И это п о с л е того как крепость была захвачена восставшими, оружие разграблено, в области провозглашена власть боеревкома "до созыва съезда", а тем самым низложены, следовательно, существовавшие органы Советской власти. Подложил было мину нам, да ладно, скоро все мы разузнали, дали знать центру, что за цена этим сообщениям предательской "парторганизации". Уже 12-го, через несколько часов после восстания, в крепости болталось немало "партийцев", а когда открылось там "совещание о требованиях к военсовету", - на этом совещании председательствовал некто Печонкин, тоже член партии и даже чуть ли не член угоркома. Крепость выработала двенадцать пунктов. Эти пункты и разбирали мы потом на заседании в штабе Киргизской бригады. И здесь, на заседании, кроме нас и крепостников, - посредниками, что ли, - присутствовали "представители партии", да еще как лихо присутствовали: требовали немедленного разоруженья особого отдела и буйно голосили против каждого нашего слова, каждого предложения.

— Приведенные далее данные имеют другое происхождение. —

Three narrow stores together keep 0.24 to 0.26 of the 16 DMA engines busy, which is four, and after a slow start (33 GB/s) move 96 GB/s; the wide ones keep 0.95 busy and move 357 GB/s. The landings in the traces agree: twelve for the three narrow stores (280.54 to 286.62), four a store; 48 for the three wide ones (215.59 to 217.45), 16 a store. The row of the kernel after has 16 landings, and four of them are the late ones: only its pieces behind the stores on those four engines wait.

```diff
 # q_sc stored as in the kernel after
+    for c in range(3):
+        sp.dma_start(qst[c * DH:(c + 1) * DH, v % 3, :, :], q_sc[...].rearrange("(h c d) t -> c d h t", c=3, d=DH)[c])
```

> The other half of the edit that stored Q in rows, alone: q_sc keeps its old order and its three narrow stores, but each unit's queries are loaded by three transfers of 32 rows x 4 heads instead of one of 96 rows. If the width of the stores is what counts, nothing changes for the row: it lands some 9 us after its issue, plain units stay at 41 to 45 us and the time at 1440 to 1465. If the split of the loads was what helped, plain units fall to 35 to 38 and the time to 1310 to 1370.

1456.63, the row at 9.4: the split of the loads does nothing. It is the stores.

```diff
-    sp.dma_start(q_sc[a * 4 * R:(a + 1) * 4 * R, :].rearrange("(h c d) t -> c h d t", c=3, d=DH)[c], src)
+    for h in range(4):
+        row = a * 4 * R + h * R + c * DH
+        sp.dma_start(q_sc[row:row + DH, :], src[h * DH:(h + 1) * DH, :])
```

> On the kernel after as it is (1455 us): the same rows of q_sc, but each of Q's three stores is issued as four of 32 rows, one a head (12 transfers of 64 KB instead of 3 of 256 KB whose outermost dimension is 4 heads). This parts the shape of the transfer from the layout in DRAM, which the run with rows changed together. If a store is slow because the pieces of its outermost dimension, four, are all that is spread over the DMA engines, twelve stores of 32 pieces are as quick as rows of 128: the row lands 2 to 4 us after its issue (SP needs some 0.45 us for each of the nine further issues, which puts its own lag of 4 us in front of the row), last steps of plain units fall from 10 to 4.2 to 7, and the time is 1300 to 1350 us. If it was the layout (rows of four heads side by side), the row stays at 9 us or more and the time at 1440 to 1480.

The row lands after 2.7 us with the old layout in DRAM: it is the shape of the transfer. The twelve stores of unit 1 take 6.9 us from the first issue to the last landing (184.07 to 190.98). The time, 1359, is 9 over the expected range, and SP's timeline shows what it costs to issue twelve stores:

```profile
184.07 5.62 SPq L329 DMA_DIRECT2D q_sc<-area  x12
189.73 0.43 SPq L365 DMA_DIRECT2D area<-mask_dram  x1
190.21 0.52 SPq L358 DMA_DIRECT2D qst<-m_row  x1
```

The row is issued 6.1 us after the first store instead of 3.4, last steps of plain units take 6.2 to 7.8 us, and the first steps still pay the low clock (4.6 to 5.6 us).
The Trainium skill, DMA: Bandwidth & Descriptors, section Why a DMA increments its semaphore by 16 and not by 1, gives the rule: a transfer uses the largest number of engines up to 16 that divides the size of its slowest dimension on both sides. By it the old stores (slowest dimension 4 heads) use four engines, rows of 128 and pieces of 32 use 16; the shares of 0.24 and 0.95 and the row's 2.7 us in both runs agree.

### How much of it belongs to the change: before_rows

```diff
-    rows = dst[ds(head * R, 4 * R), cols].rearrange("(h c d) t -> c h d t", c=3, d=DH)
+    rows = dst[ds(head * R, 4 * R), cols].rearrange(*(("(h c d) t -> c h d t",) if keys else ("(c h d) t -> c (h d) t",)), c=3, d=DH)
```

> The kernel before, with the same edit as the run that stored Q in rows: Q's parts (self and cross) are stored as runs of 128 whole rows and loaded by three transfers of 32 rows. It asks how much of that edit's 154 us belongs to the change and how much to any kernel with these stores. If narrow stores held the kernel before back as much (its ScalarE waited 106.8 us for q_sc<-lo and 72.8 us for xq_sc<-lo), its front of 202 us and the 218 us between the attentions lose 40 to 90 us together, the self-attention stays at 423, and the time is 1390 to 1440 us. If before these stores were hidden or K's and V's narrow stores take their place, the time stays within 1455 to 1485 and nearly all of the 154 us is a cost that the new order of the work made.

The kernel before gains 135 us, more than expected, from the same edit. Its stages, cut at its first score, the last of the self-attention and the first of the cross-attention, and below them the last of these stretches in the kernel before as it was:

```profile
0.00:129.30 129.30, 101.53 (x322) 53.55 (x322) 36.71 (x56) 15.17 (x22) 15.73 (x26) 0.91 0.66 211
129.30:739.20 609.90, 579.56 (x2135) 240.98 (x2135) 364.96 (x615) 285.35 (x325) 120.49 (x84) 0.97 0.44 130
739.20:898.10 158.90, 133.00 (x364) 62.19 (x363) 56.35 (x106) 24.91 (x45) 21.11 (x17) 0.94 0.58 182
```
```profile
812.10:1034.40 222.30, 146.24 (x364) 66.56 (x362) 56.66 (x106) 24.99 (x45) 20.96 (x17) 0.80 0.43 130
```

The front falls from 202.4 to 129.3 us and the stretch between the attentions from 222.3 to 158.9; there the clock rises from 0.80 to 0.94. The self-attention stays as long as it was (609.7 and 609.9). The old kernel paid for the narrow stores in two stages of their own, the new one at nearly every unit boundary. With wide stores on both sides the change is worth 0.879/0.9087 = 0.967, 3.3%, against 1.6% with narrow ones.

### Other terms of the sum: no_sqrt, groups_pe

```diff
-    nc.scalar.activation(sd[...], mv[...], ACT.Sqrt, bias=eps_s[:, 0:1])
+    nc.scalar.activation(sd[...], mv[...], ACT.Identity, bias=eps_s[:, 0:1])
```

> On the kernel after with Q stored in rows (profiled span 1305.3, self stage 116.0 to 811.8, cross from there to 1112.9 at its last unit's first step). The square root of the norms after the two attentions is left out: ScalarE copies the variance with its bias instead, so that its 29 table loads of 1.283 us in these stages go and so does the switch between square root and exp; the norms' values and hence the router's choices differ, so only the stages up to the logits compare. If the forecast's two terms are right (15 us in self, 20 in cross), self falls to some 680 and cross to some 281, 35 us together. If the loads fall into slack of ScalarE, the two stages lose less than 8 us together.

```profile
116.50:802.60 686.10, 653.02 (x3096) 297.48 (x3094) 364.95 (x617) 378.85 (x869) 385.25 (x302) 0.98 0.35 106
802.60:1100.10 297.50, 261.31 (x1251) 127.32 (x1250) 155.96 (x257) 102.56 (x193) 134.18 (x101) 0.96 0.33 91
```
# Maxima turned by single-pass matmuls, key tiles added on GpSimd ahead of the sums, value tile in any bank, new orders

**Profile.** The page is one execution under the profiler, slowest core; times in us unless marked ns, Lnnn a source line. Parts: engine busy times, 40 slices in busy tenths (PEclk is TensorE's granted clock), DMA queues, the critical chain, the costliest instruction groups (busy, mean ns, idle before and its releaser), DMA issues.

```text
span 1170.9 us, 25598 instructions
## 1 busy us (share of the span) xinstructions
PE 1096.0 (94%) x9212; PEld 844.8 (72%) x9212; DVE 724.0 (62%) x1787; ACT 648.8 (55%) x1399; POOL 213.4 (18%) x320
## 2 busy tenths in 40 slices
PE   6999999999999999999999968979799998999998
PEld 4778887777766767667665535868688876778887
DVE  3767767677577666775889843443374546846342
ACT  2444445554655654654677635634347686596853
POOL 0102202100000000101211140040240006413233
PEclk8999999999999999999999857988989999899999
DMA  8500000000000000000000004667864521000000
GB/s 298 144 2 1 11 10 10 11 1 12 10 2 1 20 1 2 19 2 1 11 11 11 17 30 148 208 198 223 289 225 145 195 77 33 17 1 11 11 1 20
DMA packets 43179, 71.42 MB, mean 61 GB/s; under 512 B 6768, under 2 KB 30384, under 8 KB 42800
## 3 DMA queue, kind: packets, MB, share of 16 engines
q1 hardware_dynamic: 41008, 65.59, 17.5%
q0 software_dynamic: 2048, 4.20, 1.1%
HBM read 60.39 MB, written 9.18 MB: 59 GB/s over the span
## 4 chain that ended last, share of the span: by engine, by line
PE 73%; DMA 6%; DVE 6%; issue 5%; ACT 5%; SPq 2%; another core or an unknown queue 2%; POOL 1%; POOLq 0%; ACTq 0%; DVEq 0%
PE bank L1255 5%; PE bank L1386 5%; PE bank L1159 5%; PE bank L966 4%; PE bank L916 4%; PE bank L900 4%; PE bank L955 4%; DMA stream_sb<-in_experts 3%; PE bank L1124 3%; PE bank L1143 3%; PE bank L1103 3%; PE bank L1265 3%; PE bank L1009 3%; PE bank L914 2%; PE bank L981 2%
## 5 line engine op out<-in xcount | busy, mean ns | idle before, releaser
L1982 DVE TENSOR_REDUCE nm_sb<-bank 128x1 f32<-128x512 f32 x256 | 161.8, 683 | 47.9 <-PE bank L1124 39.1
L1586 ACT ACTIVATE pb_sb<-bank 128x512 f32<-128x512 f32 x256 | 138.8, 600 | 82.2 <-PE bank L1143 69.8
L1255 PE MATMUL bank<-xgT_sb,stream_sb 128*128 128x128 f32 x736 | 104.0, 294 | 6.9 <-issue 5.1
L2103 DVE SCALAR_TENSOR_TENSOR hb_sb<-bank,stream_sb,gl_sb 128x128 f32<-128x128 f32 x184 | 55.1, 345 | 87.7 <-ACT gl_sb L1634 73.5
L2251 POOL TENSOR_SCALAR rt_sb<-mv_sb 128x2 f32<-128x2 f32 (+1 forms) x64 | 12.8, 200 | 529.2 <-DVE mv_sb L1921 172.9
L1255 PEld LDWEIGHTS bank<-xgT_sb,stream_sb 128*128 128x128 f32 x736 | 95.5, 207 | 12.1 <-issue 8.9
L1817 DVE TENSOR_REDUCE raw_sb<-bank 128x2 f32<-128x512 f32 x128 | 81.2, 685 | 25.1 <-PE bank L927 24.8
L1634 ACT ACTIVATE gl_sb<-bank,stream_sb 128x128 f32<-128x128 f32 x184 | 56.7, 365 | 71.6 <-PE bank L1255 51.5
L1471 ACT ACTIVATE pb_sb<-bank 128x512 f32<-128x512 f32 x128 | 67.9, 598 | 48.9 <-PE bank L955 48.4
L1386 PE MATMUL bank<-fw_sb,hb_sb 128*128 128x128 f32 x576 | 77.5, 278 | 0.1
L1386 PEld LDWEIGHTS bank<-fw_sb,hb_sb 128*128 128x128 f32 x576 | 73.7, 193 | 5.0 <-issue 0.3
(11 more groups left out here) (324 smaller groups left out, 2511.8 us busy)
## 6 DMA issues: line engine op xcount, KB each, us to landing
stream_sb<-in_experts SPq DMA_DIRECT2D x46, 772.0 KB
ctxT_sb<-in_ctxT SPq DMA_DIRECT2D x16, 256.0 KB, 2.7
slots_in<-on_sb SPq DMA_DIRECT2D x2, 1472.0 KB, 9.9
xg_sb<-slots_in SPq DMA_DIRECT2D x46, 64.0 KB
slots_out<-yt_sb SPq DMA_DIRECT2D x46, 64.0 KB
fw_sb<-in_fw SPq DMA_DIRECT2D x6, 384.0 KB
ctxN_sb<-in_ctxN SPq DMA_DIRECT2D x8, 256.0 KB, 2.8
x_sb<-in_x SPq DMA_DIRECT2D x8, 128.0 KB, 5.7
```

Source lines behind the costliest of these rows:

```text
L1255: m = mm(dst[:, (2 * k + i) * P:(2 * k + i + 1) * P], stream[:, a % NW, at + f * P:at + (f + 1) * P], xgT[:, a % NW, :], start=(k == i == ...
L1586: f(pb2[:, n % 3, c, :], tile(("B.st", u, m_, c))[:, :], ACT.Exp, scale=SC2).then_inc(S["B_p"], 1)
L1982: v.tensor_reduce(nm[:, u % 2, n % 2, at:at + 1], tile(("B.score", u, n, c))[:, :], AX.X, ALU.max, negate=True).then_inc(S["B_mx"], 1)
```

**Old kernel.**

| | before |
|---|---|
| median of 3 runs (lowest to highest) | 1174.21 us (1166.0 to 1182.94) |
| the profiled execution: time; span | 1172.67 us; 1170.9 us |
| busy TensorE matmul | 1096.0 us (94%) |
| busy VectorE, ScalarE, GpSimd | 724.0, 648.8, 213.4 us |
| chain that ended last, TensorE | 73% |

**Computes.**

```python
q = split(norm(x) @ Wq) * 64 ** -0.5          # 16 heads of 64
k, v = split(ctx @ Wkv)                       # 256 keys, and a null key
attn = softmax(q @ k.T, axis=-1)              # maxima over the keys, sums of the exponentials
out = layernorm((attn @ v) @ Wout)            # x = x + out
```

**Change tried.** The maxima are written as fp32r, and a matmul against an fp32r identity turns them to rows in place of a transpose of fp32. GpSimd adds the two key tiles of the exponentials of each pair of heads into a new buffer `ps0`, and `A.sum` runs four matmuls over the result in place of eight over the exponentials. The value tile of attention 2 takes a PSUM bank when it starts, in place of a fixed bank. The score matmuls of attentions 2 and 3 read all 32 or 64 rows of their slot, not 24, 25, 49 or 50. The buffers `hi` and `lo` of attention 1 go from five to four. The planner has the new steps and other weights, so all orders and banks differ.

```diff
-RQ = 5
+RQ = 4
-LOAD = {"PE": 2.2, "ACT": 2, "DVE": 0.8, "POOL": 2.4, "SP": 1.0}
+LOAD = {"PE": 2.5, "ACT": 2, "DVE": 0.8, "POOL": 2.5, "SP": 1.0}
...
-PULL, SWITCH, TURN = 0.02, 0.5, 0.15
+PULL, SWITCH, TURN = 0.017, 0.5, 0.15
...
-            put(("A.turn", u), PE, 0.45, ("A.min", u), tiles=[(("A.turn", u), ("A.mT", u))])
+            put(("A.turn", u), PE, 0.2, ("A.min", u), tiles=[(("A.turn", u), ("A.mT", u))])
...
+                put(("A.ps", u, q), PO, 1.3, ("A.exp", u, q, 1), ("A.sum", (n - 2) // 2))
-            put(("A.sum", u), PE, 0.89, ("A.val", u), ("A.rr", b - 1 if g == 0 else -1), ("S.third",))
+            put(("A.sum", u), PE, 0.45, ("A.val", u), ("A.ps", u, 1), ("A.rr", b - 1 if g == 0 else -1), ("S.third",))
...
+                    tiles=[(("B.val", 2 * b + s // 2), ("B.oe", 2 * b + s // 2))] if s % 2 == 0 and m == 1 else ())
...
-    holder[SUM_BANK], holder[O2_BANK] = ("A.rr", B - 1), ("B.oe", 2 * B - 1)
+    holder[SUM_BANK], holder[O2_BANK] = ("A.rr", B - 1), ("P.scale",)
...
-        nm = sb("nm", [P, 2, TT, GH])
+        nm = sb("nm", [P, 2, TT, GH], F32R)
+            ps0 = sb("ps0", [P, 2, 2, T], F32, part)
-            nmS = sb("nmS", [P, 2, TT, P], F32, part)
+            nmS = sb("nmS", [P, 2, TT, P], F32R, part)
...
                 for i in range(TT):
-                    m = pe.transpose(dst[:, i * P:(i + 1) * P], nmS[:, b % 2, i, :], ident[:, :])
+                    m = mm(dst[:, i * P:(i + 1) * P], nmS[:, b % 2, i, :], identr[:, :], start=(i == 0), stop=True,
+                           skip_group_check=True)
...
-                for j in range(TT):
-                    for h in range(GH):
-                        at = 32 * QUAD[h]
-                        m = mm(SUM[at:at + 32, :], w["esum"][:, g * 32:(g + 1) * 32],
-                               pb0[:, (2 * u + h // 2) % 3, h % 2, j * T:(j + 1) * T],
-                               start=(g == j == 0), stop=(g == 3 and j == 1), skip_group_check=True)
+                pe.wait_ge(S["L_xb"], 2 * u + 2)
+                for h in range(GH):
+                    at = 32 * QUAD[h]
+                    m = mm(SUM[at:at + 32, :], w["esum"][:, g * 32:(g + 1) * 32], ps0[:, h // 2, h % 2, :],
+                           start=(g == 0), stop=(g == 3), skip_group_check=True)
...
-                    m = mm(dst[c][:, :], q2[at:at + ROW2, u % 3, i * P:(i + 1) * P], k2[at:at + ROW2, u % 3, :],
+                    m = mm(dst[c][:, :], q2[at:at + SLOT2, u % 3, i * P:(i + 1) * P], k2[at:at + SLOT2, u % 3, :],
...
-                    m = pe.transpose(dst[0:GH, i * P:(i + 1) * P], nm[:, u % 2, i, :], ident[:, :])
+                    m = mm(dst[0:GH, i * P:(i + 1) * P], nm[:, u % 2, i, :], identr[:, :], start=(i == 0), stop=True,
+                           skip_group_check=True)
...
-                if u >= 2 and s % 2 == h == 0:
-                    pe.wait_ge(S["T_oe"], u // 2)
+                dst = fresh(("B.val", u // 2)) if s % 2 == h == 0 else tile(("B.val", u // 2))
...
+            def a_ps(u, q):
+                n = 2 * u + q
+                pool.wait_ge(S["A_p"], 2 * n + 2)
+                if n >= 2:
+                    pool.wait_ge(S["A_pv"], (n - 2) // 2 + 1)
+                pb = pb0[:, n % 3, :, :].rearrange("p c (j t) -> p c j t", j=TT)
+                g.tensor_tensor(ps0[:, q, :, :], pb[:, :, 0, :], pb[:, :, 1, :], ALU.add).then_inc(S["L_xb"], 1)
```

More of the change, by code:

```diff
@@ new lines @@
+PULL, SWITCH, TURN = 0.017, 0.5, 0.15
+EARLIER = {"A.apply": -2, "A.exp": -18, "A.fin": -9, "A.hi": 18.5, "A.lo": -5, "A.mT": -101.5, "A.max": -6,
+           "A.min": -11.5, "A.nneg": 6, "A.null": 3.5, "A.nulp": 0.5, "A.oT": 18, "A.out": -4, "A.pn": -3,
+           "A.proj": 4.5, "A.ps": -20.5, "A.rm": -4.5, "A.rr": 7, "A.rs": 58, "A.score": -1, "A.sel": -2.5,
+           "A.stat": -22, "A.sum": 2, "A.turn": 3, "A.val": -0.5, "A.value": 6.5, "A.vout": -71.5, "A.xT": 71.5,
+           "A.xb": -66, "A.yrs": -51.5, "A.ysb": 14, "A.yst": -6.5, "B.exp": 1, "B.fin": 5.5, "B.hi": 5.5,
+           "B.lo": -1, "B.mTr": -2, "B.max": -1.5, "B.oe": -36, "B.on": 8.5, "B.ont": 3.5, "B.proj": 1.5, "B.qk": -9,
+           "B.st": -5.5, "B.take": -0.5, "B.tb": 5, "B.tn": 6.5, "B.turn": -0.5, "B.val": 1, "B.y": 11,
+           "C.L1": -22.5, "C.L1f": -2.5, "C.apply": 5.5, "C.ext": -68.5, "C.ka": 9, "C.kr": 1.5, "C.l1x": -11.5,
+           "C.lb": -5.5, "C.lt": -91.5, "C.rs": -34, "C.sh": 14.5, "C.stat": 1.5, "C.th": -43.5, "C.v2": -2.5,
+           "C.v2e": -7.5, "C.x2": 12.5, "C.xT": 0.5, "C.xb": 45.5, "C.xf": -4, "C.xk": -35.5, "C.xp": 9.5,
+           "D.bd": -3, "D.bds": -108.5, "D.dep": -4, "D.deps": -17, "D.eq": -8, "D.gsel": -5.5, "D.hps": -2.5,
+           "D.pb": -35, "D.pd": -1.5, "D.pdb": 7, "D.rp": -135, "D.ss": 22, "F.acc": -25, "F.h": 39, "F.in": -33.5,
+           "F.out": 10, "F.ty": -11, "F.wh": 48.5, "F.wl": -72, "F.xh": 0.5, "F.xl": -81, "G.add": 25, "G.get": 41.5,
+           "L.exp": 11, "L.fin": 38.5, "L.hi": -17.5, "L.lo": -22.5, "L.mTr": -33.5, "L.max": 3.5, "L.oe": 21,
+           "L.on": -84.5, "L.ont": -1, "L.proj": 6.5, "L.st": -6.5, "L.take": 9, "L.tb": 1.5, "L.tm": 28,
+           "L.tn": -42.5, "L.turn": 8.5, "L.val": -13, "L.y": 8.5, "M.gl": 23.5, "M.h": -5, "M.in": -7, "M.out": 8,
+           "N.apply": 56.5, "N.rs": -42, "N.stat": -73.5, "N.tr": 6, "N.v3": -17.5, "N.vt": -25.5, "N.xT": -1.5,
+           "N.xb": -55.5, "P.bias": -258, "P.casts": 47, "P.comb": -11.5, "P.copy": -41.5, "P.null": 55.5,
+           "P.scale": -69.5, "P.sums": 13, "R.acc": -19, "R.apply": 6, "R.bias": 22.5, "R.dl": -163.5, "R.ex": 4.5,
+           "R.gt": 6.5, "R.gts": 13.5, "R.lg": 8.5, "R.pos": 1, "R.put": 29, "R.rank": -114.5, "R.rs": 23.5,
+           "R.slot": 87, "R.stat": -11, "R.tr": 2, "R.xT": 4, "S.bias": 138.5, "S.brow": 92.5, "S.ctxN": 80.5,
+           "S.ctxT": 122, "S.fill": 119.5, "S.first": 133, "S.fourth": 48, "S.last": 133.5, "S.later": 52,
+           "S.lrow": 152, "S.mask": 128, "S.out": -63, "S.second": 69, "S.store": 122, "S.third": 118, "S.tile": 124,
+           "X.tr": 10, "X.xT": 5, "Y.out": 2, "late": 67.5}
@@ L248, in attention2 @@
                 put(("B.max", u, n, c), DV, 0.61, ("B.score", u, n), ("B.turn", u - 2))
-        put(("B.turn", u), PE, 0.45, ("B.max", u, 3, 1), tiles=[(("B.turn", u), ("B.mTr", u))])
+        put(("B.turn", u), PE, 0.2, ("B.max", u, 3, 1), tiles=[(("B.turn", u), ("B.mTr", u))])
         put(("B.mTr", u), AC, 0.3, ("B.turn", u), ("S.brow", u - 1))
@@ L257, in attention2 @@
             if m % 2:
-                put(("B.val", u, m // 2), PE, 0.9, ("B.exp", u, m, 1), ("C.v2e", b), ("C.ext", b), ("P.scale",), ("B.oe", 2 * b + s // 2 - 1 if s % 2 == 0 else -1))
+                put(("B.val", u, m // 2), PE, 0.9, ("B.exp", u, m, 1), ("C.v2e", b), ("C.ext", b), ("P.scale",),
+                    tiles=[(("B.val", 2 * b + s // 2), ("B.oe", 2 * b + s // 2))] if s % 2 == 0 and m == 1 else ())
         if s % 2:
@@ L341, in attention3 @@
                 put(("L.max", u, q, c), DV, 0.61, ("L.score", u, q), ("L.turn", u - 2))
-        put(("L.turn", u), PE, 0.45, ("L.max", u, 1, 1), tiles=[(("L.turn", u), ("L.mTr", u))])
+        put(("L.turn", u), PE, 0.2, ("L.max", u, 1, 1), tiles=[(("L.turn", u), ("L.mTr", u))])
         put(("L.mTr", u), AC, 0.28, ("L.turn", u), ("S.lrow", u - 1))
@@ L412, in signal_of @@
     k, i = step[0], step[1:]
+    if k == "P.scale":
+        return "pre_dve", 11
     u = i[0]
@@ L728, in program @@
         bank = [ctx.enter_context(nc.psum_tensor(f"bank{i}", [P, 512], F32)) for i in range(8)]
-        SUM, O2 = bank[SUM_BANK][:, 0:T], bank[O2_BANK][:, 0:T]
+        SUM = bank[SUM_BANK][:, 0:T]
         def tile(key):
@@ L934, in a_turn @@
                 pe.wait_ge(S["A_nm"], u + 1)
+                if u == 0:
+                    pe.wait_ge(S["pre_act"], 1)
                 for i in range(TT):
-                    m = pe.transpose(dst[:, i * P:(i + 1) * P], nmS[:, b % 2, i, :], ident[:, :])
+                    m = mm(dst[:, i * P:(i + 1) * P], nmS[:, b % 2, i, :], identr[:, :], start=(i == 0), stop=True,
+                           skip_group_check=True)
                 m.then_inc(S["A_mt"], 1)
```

Совещание в Кирбригаде открылось ровно в четыре часа. Обе стороны пришли вовремя - дорога была каждая минута. Помнится - этот маленький старенький домик с худыми, полусгнившими воротами, скучное крылечко, низкая душная комната с измазанными стеклами в окнах, голые стены, где болтались ободранные грязные обои, стол - длинный, пустой, словно под покойника. А вокруг стола - лавки, хромавшие и скрипевшие на немытом годами, дряхлеющем полу. Мы набились в комнату все разом, и разом стало там душно и тесно. Окна были приоткрыты, но вовсе открывать было нельзя: совещанье наше ведь "секретное", а по улице то и дело шмыгает народ. Поставили стражу у дверей, около домика. Но страсти могут разгореться - и никакой страже не ухранить тогда наши споры-крики. Словом, сидели в душной комнатке при закрытых окнах, в табачном дыму, словно в курной избе. Исподлобья оглядываем друг друга, хотим проникнуть взором туда - в мысли, в сердца, узнать: с чем кто пришел?